Subject to clarification by Gareth, these are three visible laser frequencies each shifted to the lower frequency. This is possible theoretically if different angles theta3 are used, and complex refractive index.
To: EMyrone@aol.com
Sent: 29/11/2014 16:36:21 GMT Standard Time
Subj: Re: 279(8): Comparison of Experiment and TheoryWhat do the equations (7,8) mean? This is one refracted frequency for three incident frequencies. I would expect a 1-1 correspondence. Is it plausible that different incident frequencies are refracted to the same frequency?
Horst
Am 29.11.2014 11:07, schrieb EMyrone
This note summarizes a scheme for comparison of experiment and theory using the linearized n photon monochromatic theory with conservation of energy and momentum.

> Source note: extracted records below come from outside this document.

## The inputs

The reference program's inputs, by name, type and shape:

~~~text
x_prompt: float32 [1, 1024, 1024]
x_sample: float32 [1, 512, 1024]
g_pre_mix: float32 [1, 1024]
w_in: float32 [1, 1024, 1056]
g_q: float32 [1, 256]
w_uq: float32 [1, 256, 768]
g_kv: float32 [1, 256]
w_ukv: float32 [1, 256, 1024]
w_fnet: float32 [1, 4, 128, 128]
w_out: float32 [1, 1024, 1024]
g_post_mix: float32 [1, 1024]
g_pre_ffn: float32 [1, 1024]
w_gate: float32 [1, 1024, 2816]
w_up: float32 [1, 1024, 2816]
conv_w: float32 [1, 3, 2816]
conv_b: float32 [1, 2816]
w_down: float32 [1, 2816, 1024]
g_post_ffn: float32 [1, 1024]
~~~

As shown yesterday by Horst Eckardt there are four possible solutions for the refracted frequency omega1 in terms of the incident frequency omega, and it is possible to produce refracted red shifts and blue shifts as observed experiemntally by Gareth Evans and Trevor Morris. In the first instance the refarctive index of olive oil can be used, n = 1.4665, to see if this is sufficient to produce red shifts. The angle theta3 appears to be unknown experimentally but it can be adjusted to try to produce a fit with data. I note that the frequencies in hertz sent over by Gareth are calculated from the wavelengths using the speed of light c as in Eq. (1). If this simple constant refractive index theory does not work then the complex refractive index must be used as described by Horst yesterday. The real and imaginary parts of the complex refractive index are given in Eqs. (10) and (11). The rigorous theory is given in Eqs. (4) and (5), using the Planck distribution. Can Maxima solve those equations? Probably not, a mainframe computer will probably be needed.